PROVIDED INFORMATION section start
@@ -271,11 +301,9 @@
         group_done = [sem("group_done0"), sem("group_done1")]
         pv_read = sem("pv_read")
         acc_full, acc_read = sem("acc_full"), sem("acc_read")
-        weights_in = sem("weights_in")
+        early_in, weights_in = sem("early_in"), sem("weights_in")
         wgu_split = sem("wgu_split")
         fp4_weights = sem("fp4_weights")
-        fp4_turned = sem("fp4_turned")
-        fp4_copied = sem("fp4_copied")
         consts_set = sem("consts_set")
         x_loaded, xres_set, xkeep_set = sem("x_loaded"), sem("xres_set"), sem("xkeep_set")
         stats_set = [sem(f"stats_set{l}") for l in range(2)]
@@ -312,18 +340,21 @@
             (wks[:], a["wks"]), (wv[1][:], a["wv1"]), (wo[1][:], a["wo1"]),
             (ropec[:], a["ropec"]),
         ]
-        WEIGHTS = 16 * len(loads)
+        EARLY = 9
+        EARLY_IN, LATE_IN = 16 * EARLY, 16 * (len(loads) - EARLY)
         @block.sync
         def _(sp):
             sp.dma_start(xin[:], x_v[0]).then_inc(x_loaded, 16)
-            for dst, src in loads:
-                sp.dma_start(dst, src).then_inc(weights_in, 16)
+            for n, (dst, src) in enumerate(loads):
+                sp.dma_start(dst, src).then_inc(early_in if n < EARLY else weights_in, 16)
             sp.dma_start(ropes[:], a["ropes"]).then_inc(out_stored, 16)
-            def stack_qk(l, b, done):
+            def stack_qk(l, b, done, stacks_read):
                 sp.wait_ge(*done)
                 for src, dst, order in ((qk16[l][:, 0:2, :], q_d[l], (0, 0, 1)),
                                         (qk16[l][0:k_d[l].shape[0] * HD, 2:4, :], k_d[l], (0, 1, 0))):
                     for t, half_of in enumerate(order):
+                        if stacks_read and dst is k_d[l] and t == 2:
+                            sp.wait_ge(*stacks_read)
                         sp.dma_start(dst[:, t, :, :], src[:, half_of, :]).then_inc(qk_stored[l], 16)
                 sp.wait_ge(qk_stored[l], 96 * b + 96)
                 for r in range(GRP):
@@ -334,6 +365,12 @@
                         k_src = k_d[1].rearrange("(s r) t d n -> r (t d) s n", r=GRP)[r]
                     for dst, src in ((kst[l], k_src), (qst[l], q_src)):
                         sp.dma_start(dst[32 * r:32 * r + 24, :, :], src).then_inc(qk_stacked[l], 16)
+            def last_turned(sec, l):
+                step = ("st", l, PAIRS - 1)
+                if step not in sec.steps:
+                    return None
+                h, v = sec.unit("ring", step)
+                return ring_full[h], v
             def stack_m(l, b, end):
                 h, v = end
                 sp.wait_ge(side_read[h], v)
PROVIDED INFORMATION section end
EXERCISE DETAILS ▸ Using the material above, restate each entry exactly as it stands.

YOUR RESPONSE ▸
@@ -271,11 +301,9 @@
         group_done = [sem("group_done0"), sem("group_done1")]
         pv_read = sem("pv_read")
         acc_full, acc_read = sem("acc_full"), sem("acc_read")
-        weights_in = sem("weights_in")
+        early_in, weights_in = sem("early_in"), sem("weights_in")
         wgu_split = sem("wgu_split")
         fp4_weights = sem("fp4_weights")
-        fp4_turned = sem("fp4_turned")
-        fp4_copied = sem("fp4_copied")
         consts_set = sem("consts_set")
         x_loaded, xres_set, xkeep_set = sem("x_loaded"), sem("xres_set"), sem("xkeep_set")
         stats_set = [sem(f"stats_set{l}") for l in range(2)]
@@ -312,18 +340,21 @@
             (wks[:], a["wks"]), (wv[1][:], a["wv1"]), (wo[1][:], a["wo1"]),
             (ropec[:], a["ropec"]),
         ]
-        WEIGHTS = 16 * len(loads)
+        EARLY = 9
+        EARLY_IN, LATE_IN = 16 * EARLY, 16 * (len(loads) - EARLY)
         @block.sync
         def _(sp):
             sp.dma_start(xin[:], x_v[0]).then_inc(x_loaded, 16)
-            for dst, src in loads:
-                sp.dma_start(dst, src).then_inc(weights_in, 16)
+            for n, (dst, src) in enumerate(loads):
+                sp.dma_start(dst, src).then_inc(early_in if n < EARLY else weights_in, 16)
             sp.dma_start(ropes[:], a["ropes"]).then_inc(out_stored, 16)
-            def stack_qk(l, b, done):
+            def stack_qk(l, b, done, stacks_read):
                 sp.wait_ge(*done)
                 for src, dst, order in ((qk16[l][:, 0:2, :], q_d[l], (0, 0, 1)),
                                         (qk16[l][0:k_d[l].shape[0] * HD, 2:4, :], k_d[l], (0, 1, 0))):
                     for t, half_of in enumerate(order):
+                        if stacks_read and dst is k_d[l] and t == 2:
+                            sp.wait_ge(*stacks_read)
                         sp.dma_start(dst[:, t, :, :], src[:, half_of, :]).then_inc(qk_stored[l], 16)
                 sp.wait_ge(qk_stored[l], 96 * b + 96)
                 for r in range(GRP):
@@ -334,6 +365,12 @@
                         k_src = k_d[1].rearrange("(s r) t d n -> r (t d) s n", r=GRP)[r]
                     for dst, src in ((kst[l], k_src), (qst[l], q_src)):
                         sp.dma_start(dst[32 * r:32 * r + 24, :, :], src).then_inc(qk_stacked[l], 16)
+            def last_turned(sec, l):
+                step = ("st", l, PAIRS - 1)
+                if step not in sec.steps:
+                    return None
+                h, v = sec.unit("ring", step)
+                return ring_full[h], v
             def stack_m(l, b, end):
                 h, v = end
                 sp.wait_ge(side_read[h], v)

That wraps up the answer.